Ausgang: Revision des Klägers gegen das Urteil des Hessischen LAG zurückgewiesen; Kläger trägt die Kosten der Revision.
Abstrakte Rechtssätze
Die Zurückweisung der Revision durch das Bundesarbeitsgericht bestätigt das angefochtene landesarbeitsgerichtliche Urteil und führt regelmäßig zur Kostenlast der unterliegenden Partei.
Parteien können im arbeitsgerichtlichen Verfahren im Hinblick auf ein Parallelverfahren auf die gesonderte Darstellung von Tatbestand und Entscheidungsgründen verzichten, insbesondere unter Hinweis auf § 72 Abs. 5 ArbGG i.V.m. §§ 555, 313a ZPO.
Das Bundesarbeitsgericht weist eine Revision zurück, wenn keine hinreichenden rechtlichen oder tatsächlichen Gründe für eine Abänderung der vorinstanzlichen Entscheidung vorliegen.
Die Kostenentscheidung über die Revision ist nach Maßgabe der prozessualen Grundsätze zu treffen und trifft regelmäßig die unterlegene Partei.
Vorinstanzen
vorgehend ArbG Darmstadt, 8. Dezember 2011, Az: 10 Ca 191/11, Urteil
vorgehend Hessisches Landesarbeitsgericht, 19. November 2012, Az: 17 Sa 340/12, Urteil
Tenor
1. Die Revision des Klägers gegen das Urteil des Hessischen Landesarbeitsgerichts vom 19. November 2012 - 17 Sa 340/12 - wird zurückgewiesen.
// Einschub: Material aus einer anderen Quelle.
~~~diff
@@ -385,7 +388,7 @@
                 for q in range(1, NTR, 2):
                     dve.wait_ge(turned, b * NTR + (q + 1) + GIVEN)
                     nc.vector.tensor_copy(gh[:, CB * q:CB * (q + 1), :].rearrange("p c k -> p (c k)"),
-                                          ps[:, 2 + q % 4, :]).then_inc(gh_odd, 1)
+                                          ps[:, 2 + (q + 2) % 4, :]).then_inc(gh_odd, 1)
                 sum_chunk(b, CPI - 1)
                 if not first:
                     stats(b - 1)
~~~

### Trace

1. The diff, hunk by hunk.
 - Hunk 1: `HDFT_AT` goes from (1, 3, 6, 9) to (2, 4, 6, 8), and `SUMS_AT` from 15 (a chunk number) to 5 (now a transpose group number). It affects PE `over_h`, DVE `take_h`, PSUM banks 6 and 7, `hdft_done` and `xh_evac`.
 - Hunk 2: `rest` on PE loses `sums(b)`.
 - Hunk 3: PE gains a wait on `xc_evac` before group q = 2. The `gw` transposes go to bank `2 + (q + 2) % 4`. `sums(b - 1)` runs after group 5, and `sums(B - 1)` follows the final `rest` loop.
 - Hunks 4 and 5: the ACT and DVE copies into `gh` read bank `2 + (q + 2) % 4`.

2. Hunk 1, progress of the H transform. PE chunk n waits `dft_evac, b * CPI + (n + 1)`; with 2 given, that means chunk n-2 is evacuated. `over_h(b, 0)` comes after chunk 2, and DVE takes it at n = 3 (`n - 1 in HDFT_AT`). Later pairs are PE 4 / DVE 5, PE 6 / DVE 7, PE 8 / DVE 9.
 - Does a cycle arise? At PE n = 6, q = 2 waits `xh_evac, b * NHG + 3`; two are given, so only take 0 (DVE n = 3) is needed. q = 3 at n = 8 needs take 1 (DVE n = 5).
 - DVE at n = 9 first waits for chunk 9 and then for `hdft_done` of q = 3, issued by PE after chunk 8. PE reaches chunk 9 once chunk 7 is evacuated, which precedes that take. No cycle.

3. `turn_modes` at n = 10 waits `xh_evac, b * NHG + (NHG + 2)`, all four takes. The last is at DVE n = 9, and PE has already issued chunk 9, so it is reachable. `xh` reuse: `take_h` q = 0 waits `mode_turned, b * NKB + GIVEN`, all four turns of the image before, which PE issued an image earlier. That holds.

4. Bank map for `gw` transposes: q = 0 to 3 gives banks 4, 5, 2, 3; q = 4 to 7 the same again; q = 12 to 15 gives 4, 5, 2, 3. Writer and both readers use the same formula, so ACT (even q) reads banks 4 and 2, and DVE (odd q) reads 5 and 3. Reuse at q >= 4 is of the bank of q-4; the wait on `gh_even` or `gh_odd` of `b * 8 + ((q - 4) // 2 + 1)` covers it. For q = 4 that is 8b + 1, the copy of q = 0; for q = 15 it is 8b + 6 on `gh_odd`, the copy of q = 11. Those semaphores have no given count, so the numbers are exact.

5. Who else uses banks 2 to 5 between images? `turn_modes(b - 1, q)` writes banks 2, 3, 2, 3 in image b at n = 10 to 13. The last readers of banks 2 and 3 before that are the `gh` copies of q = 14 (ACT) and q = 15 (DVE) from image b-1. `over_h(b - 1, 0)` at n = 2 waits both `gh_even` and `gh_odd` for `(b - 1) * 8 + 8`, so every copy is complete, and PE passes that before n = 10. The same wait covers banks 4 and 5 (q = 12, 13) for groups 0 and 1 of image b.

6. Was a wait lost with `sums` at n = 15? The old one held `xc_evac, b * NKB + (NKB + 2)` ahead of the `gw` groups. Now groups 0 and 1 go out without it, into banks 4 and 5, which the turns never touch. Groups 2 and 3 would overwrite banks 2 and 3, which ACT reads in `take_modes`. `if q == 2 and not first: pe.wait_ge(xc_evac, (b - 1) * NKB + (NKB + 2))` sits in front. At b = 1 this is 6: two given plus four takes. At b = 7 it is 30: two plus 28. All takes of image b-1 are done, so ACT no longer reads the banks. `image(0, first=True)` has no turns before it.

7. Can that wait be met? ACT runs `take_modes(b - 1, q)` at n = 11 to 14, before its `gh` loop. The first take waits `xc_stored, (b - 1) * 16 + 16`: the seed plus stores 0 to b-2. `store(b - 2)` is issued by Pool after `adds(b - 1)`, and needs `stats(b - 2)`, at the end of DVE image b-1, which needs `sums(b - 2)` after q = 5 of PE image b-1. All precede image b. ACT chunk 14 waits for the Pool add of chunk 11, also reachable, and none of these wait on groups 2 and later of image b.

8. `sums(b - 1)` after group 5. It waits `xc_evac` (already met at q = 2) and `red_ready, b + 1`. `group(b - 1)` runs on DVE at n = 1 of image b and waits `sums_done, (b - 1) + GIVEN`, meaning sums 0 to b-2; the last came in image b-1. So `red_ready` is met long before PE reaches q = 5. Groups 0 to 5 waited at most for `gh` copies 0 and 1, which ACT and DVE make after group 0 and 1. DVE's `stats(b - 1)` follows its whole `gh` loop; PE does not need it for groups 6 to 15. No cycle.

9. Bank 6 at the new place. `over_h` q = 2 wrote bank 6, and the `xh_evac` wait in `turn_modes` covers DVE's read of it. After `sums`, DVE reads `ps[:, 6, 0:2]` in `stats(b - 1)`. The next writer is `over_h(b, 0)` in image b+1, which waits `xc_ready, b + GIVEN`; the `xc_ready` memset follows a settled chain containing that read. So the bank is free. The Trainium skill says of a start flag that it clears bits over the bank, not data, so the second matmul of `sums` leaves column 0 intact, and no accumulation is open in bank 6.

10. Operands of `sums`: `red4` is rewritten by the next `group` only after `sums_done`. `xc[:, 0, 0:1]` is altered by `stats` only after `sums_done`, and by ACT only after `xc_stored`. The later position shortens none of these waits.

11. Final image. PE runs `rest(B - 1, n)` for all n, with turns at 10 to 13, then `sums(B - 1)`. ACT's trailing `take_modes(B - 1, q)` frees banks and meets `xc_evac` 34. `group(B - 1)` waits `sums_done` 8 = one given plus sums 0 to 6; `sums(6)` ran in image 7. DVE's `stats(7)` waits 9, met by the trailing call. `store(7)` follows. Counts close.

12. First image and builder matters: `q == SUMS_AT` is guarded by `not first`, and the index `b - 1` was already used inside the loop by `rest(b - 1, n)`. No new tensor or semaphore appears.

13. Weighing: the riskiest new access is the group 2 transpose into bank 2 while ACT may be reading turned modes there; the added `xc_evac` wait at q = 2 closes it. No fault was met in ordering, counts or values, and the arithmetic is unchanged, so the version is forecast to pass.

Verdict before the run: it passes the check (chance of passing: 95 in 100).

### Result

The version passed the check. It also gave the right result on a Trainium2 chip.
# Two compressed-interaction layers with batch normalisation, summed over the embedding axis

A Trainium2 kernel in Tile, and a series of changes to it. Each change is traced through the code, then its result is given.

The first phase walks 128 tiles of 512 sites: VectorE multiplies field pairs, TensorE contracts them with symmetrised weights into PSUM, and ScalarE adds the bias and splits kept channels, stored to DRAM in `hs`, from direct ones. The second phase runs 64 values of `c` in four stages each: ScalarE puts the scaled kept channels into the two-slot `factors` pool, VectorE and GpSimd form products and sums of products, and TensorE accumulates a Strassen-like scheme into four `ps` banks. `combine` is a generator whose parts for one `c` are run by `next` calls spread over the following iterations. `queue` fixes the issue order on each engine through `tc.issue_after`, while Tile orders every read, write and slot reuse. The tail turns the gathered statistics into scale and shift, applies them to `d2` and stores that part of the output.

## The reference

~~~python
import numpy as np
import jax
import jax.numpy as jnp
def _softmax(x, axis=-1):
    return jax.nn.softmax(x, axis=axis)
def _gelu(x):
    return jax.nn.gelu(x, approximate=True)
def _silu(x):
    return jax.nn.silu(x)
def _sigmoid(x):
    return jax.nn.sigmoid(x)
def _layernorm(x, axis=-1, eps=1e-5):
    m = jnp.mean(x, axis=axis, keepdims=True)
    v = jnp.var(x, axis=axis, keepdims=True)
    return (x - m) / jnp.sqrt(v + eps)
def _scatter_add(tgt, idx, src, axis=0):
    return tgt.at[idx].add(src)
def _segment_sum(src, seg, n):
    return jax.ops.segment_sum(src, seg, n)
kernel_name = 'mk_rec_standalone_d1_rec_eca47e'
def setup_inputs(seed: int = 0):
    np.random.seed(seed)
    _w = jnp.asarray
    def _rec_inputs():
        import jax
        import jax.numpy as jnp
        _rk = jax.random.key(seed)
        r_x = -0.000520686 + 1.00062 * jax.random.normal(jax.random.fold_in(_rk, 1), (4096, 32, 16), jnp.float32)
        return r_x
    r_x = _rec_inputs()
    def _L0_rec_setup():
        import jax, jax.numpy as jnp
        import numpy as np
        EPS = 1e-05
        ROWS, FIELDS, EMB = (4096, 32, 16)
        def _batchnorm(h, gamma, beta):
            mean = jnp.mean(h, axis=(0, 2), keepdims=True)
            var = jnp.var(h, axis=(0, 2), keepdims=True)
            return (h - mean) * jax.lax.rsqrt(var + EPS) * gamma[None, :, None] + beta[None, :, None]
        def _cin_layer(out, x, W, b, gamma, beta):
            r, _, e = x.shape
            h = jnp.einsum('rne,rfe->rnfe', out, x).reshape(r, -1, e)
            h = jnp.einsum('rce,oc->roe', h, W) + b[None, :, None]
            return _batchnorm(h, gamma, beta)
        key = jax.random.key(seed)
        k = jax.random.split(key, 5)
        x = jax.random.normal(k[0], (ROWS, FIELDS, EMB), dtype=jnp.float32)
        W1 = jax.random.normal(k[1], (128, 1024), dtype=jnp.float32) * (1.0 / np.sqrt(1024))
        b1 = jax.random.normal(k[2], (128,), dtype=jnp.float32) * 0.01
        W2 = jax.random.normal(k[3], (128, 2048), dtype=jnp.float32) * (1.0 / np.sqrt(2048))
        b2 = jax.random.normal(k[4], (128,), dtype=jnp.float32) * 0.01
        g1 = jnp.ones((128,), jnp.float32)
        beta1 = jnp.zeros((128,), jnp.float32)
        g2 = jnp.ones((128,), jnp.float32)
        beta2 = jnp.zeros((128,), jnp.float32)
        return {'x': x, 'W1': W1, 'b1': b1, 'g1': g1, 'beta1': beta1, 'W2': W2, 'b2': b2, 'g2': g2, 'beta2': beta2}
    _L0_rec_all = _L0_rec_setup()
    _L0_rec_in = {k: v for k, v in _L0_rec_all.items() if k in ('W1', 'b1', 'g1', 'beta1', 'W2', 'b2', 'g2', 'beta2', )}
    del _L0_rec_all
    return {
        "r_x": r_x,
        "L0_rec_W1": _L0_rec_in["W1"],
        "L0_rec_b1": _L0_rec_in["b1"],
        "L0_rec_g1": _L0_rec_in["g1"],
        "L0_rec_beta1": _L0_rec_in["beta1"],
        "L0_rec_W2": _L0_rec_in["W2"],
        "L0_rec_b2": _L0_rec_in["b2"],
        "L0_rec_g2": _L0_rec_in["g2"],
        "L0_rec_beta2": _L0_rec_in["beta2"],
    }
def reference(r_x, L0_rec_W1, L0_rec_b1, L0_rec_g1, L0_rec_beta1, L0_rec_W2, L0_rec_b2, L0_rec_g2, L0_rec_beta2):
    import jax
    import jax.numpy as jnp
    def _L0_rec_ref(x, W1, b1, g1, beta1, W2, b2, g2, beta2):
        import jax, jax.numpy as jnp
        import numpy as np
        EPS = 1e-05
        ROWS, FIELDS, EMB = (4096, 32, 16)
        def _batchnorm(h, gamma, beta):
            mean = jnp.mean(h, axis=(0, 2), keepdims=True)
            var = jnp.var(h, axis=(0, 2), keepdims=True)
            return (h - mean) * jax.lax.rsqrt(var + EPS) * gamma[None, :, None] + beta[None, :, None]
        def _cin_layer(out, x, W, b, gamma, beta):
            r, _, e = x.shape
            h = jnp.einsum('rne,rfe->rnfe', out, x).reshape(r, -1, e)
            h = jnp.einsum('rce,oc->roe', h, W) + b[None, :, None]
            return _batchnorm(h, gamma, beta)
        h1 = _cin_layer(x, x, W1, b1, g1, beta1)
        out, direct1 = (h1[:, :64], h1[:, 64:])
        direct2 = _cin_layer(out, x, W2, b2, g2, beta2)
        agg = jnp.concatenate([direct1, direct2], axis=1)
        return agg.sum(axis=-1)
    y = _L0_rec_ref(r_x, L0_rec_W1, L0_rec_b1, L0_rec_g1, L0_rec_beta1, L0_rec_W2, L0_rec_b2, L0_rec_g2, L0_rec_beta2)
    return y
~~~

2. Der Kläger hat die Kosten der Revision zu tragen.
Sonstlt
Die Parteien haben im Hinblick auf das Parallelverfahren - 4 AZR 50/13 - auf Tatbestand und Entscheidungsgründe verzichtet (§ 72 Abs. 5 ArbGG, § 555 Abs. 1 Satz 1, § 313a Abs. 1 Satz 2 ZPO).